With above commit reverted I was able to use stable 5.4 branch up to the
release v5.4.207. Starting with v5.4.208 it got unstable again. I
bisected it down to:
commit d0d583484d2e ("locking/refcount: Consolidate implementations of
refcount_t")
commit dab787c73f6e ("locking/refcount: Consolidate
REFCOUNT_{MAX,SATURATED} definitions")
commit 0d3182fbe689 ("locking/refcount: Move saturation warnings out of line")
commit 809554147d60 ("locking/refcount: Improve performance of generic
REFCOUNT_FULL code")
commit 9c9269977f03 ("locking/refcount: Move the bulk of the
REFCOUNT_FULL implementation into the <linux/refcount.h> header")
commit 04bff7d7b808 ("locking/refcount: Remove unused
refcount_*_checked() variants")
commit 513b19a43bec ("locking/refcount: Ensure integer operands are
treated as signed")
commit 68b4ee68e8c8 ("locking/refcount: Define constants for
saturation and max refcount values")
https://git.kernel.org/pub/scm/linux/kernel/git/stable/linux.git/commit/?h=linux-5.4.y&id=d0d583484d2ed9f5903edbbfa7e2a68f78b950b0
https://git.kernel.org/pub/scm/linux/kernel/git/stable/linux.git/commit/?h=linux-5.4.y&id=dab787c73f6e38d8e7ed3c1e683385e8f0fe28a2
https://git.kernel.org/pub/scm/linux/kernel/git/stable/linux.git/commit/?h=linux-5.4.y&id=0d3182fbe689e3808c03b6cde6be98237f9e0a4a
https://git.kernel.org/pub/scm/linux/kernel/git/stable/linux.git/commit/?h=linux-5.4.y&id=809554147d609163cfbaf815c443c575b538a7ef
https://git.kernel.org/pub/scm/linux/kernel/git/stable/linux.git/commit/?h=linux-5.4.y&id=9c9269977f03ab9c448c8b71581a951e0eb4fb7b
https://git.kernel.org/pub/scm/linux/kernel/git/stable/linux.git/commit/?h=linux-5.4.y&id=04bff7d7b8081c4bb2e8171be31d33df297eee5b
https://git.kernel.org/pub/scm/linux/kernel/git/stable/linux.git/commit/?h=linux-5.4.y&id=513b19a43becee5f7af6d283bb9d3d241a8a21a8
https://git.kernel.org/pub/scm/linux/kernel/git/stable/linux.git/commit/?h=linux-5.4.y&id=68b4ee68e8c8800cf8d6b61cc74b4031a0742a4c
(I didn't actually check above commits individually).

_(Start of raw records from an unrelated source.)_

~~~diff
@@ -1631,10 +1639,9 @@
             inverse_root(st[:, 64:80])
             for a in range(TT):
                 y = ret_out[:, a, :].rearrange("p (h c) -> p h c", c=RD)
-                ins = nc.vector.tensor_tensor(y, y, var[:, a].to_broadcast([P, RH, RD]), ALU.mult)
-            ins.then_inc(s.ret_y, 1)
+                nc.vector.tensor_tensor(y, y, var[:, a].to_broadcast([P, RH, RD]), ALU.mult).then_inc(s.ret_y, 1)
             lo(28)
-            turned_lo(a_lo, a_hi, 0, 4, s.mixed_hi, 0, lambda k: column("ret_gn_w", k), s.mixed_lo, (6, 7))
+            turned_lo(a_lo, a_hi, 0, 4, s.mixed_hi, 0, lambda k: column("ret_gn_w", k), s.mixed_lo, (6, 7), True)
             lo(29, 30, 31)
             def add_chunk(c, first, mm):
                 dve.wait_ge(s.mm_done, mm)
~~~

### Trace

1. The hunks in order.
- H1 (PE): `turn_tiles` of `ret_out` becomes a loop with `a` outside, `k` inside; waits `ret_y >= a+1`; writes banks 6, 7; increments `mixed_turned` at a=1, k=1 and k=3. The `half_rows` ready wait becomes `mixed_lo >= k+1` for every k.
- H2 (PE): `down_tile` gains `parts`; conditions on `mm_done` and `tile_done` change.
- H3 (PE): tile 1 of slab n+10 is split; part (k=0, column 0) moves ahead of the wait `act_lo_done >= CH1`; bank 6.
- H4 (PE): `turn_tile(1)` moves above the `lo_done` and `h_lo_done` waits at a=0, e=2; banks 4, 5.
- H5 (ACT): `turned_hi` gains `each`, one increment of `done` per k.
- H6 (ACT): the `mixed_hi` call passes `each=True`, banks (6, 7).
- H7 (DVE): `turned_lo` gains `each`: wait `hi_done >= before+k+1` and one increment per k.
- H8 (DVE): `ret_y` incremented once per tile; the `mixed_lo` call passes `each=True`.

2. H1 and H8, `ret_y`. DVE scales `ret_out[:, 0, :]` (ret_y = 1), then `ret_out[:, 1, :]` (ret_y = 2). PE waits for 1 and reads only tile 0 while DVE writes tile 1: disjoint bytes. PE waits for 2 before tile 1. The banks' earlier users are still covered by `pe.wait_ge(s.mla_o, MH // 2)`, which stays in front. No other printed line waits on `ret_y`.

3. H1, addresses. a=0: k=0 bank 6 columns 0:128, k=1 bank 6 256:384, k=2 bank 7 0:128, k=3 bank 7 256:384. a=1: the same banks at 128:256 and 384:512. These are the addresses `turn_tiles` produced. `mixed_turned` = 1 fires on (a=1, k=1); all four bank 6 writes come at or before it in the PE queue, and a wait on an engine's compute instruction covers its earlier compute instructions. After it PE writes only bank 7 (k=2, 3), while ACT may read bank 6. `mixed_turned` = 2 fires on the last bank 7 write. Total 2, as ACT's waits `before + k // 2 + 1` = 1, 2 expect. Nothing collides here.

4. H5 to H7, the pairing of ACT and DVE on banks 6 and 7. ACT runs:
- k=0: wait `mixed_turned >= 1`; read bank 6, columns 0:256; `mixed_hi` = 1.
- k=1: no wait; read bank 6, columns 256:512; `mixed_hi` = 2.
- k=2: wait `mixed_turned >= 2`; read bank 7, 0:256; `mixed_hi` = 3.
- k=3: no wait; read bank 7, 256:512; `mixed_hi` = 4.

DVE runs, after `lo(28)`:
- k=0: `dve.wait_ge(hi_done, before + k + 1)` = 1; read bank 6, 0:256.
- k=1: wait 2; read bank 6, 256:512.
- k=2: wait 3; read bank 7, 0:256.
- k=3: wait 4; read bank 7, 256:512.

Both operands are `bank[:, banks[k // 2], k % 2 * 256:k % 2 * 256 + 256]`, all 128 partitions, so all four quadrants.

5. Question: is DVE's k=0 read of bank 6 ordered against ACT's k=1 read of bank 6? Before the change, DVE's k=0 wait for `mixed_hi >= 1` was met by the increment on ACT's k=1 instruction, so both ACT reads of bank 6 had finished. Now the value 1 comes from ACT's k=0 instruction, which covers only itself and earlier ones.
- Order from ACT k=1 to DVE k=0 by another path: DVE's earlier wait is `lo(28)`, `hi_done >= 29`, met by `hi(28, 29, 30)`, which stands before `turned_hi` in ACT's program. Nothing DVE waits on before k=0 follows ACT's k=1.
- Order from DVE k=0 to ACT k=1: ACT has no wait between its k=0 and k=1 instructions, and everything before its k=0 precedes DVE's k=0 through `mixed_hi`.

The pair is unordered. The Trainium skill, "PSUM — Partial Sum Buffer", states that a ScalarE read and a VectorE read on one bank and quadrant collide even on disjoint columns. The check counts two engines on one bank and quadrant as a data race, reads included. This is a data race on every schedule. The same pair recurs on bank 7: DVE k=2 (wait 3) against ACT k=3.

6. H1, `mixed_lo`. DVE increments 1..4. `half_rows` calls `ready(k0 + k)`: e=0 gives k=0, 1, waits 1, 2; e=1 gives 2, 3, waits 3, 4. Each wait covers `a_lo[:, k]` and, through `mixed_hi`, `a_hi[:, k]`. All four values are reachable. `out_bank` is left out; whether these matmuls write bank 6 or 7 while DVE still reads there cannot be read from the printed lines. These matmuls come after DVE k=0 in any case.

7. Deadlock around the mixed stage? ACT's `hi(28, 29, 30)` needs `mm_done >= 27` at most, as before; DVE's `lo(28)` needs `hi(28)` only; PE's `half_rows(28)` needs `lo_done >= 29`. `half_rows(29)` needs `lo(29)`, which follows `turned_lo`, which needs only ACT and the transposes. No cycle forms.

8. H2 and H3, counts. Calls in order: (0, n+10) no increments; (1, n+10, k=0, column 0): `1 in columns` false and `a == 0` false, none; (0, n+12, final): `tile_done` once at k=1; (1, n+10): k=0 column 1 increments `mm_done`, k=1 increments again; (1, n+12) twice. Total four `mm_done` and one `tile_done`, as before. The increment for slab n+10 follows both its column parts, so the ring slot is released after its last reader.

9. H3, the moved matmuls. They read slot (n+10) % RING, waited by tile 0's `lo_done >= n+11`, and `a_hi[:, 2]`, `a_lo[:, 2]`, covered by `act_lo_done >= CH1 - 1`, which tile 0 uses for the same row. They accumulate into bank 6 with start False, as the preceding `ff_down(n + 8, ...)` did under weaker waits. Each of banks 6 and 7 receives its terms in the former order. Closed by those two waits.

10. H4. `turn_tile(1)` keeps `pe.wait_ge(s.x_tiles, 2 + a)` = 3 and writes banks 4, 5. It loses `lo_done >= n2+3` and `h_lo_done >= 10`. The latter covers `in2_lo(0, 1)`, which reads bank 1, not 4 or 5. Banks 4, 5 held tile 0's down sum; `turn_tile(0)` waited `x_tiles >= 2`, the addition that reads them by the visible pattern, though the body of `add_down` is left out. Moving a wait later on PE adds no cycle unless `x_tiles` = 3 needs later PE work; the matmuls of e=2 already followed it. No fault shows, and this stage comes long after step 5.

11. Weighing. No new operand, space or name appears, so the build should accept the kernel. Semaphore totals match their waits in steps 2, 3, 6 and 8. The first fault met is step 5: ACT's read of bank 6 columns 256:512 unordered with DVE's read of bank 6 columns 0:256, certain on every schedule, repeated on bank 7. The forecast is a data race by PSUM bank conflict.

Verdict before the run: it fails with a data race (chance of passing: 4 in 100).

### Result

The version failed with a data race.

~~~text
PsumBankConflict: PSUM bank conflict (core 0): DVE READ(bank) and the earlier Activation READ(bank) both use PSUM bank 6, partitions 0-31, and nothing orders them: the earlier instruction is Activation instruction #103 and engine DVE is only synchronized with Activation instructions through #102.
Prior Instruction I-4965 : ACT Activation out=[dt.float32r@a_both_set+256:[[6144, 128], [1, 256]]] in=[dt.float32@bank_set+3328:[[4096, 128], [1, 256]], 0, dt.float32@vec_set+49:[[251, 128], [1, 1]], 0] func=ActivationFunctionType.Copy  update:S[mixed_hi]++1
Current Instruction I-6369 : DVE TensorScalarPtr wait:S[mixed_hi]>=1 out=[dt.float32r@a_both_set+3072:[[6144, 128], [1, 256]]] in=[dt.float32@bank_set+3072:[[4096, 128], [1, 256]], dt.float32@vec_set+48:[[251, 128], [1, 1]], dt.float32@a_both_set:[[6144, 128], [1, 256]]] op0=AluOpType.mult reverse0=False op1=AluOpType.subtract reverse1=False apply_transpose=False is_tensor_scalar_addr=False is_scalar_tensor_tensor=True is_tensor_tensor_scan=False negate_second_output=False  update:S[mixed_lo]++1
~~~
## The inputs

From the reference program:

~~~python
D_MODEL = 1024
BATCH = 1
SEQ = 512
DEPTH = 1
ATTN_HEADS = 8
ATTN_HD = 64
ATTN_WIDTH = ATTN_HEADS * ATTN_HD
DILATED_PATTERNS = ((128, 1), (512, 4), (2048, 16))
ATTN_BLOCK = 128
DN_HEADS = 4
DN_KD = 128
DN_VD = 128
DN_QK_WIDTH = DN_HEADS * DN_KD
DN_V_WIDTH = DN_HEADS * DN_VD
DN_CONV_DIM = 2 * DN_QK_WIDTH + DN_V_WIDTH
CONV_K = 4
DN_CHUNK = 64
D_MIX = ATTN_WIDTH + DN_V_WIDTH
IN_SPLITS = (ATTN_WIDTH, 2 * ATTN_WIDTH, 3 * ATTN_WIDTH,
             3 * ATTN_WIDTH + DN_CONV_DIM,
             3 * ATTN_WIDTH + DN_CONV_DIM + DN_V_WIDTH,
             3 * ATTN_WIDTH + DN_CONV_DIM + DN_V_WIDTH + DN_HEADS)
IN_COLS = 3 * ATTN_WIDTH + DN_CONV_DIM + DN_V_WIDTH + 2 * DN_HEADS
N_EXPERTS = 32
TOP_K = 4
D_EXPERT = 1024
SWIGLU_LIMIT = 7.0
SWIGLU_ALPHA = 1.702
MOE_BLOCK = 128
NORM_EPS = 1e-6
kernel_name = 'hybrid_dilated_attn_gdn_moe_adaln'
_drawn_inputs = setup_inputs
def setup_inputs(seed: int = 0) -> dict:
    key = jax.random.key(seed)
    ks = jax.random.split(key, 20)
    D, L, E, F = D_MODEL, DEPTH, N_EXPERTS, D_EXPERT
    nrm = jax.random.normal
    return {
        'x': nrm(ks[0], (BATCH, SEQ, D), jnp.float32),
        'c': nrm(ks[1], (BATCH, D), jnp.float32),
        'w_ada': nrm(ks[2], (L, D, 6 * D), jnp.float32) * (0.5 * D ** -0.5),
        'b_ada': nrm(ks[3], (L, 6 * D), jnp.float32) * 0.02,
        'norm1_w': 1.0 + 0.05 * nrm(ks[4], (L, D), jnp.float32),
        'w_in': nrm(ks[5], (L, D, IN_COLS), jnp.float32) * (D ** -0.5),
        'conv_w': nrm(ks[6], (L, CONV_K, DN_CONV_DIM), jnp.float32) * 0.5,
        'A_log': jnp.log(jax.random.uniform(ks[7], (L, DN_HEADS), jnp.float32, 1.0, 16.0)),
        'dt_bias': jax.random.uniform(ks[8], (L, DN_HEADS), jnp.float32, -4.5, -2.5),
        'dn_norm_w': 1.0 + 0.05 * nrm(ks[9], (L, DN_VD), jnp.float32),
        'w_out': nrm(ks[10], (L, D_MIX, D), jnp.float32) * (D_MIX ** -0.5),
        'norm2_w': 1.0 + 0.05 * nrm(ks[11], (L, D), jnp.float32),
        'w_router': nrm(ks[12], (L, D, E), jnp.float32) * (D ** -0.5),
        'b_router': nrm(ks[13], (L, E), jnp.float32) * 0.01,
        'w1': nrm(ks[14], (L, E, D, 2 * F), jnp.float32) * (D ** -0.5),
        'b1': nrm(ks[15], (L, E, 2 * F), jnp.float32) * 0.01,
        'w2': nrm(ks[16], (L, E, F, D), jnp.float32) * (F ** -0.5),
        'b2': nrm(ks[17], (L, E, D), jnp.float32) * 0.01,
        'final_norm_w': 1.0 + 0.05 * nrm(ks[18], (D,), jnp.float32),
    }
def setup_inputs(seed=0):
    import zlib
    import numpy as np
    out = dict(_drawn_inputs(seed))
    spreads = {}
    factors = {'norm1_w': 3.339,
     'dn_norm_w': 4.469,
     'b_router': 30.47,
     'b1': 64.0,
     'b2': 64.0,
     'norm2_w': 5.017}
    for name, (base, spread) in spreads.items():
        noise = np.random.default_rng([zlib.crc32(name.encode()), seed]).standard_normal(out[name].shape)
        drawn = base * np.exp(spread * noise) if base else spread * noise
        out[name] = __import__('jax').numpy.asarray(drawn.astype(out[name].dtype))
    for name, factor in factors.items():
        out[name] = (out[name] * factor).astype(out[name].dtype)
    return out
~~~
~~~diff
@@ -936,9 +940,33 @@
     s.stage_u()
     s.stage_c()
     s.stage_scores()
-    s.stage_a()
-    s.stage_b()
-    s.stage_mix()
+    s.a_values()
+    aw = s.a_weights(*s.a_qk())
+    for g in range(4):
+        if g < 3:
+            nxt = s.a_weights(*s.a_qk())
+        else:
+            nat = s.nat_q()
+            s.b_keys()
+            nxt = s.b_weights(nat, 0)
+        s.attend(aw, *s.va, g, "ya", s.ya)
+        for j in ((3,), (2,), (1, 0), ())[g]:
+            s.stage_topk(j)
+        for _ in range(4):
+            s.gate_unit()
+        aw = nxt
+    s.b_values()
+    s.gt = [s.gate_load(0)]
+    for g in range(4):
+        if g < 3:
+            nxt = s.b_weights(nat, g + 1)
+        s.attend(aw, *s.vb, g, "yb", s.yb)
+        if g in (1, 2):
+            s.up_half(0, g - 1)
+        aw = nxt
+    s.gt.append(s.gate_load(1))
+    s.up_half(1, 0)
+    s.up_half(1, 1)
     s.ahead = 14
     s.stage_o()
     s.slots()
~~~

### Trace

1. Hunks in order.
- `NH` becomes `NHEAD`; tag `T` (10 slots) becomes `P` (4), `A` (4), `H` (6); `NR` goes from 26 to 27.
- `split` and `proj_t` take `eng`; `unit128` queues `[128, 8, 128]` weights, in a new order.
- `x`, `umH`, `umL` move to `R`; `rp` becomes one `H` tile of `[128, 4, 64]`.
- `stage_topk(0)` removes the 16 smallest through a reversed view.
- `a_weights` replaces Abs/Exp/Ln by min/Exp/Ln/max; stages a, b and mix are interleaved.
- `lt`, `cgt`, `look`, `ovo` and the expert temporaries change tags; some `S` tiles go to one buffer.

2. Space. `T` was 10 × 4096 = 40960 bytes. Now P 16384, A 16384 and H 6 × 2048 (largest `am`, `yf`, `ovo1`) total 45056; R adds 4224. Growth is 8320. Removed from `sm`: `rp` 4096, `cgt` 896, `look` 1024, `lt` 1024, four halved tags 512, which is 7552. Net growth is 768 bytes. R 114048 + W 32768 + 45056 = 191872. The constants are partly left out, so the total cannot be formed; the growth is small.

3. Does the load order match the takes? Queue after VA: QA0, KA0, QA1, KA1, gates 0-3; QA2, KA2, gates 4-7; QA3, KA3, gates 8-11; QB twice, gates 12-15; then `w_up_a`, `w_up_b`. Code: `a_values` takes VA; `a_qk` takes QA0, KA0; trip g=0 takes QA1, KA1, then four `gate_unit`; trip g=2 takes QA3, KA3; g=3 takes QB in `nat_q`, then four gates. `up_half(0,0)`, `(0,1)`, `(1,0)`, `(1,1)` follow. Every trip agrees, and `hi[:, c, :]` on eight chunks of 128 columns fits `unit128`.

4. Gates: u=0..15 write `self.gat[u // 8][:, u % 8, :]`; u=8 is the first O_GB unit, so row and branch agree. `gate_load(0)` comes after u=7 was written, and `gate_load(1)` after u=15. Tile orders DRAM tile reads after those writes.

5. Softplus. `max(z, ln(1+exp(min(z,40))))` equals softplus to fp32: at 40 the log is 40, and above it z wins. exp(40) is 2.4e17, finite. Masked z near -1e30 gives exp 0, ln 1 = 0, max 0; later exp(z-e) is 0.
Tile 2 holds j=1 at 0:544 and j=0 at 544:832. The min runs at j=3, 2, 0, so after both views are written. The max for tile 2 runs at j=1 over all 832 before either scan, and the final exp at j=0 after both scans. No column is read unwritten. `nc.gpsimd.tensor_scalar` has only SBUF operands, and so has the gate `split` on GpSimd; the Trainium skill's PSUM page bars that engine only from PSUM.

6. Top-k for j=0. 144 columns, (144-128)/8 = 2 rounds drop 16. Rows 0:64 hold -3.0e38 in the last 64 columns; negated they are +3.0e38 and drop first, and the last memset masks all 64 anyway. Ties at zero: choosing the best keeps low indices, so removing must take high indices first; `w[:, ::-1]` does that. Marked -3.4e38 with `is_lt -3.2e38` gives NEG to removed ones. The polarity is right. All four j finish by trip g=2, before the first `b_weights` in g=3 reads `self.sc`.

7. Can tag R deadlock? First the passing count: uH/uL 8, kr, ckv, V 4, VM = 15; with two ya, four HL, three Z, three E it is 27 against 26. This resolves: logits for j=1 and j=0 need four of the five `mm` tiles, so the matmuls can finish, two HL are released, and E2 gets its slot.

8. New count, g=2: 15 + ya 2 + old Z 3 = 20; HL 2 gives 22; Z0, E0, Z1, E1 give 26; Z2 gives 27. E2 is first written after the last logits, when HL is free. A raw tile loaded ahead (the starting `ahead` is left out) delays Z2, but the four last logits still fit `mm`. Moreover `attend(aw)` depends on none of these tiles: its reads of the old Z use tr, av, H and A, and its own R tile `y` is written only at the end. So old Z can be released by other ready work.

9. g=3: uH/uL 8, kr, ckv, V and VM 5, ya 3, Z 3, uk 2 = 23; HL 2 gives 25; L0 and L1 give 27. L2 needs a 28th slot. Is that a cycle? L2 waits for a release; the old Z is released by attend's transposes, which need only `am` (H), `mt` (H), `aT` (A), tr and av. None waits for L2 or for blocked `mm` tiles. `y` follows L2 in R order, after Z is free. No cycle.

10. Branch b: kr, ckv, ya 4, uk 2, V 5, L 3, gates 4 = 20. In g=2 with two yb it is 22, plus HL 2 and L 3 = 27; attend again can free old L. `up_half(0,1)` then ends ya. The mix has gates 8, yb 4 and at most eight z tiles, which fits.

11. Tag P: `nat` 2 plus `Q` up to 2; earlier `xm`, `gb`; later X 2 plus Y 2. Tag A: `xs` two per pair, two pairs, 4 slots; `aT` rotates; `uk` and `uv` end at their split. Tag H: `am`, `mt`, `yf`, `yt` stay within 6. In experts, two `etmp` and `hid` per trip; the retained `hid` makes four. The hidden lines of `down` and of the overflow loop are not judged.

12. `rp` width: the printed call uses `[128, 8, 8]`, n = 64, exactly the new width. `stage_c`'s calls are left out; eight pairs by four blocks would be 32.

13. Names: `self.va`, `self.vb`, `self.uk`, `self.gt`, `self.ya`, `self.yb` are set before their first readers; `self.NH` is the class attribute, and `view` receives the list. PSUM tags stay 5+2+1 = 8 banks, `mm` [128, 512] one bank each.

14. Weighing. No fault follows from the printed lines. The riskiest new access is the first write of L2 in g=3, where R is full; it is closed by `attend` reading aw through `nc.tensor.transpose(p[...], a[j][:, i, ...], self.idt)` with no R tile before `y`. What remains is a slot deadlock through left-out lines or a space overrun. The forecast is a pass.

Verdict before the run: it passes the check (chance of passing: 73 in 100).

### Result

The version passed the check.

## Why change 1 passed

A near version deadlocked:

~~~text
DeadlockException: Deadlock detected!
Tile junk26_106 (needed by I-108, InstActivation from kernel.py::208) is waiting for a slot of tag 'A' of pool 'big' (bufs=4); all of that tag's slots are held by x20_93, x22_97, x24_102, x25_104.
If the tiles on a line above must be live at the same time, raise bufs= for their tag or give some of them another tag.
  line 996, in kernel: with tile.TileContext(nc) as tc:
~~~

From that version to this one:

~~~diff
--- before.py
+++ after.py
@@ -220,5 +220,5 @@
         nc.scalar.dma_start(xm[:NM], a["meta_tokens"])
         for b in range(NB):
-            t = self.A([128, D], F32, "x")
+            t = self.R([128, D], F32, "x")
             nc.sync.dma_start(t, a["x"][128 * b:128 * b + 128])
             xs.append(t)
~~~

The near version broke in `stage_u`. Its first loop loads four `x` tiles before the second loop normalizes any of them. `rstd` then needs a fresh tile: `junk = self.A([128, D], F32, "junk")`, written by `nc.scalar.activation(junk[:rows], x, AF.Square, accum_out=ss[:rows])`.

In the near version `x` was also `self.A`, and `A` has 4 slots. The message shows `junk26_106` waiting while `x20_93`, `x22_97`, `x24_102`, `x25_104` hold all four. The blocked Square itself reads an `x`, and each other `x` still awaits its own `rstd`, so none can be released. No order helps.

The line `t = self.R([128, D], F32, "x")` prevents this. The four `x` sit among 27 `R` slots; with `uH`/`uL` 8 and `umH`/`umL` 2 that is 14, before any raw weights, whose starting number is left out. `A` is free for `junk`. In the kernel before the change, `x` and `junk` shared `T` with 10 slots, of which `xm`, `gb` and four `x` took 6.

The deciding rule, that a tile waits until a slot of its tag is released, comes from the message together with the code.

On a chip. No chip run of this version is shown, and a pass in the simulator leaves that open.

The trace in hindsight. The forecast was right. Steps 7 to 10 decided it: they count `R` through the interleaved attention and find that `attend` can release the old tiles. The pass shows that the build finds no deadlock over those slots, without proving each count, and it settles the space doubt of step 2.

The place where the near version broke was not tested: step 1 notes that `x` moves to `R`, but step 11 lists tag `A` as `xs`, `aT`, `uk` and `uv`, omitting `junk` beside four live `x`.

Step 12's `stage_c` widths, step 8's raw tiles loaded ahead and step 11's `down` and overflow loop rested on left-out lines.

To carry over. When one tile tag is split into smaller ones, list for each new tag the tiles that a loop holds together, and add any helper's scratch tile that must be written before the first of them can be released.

Reverting above locking/refcount commits worked fine for few releases:
up to the v5.4.219. Starting with v5.4.220 I got hangs again. I bisected
that down to the commit 131287ff833d ("once: add DO_ONCE_SLOW() for
sleepable contexts").

Reverting that extra commit from v5.4.238 allows me to run Linux for
hours again (currently 3 devices x 6 hours and counting). So I need in
total 10+1 reverts from 5.4 branch to get a stable kernel.

#####

I'm clueless at this point. Is that possible kernel has some locking bug
I can hit only using this specific SoC? BCM53573s have a single ARM
Cortex-A7 CPU running at 900 MHz. The only unusual thing about this hw I
can think of is a slow arch timer running at 36,8 kHz.

From the look of it, it seems like the CPU might have bugs with atomics?

Your log indicates that your Cortex-A7 is r0p5 which is described to be susceptible to ARM_ERRATA_814220, do you have it enabled by any chance, if not, can you enable it and see if makes any difference?

I had it disabled. Unfortunately CONFIG_ARM_ERRATA_814220=y doesn't help.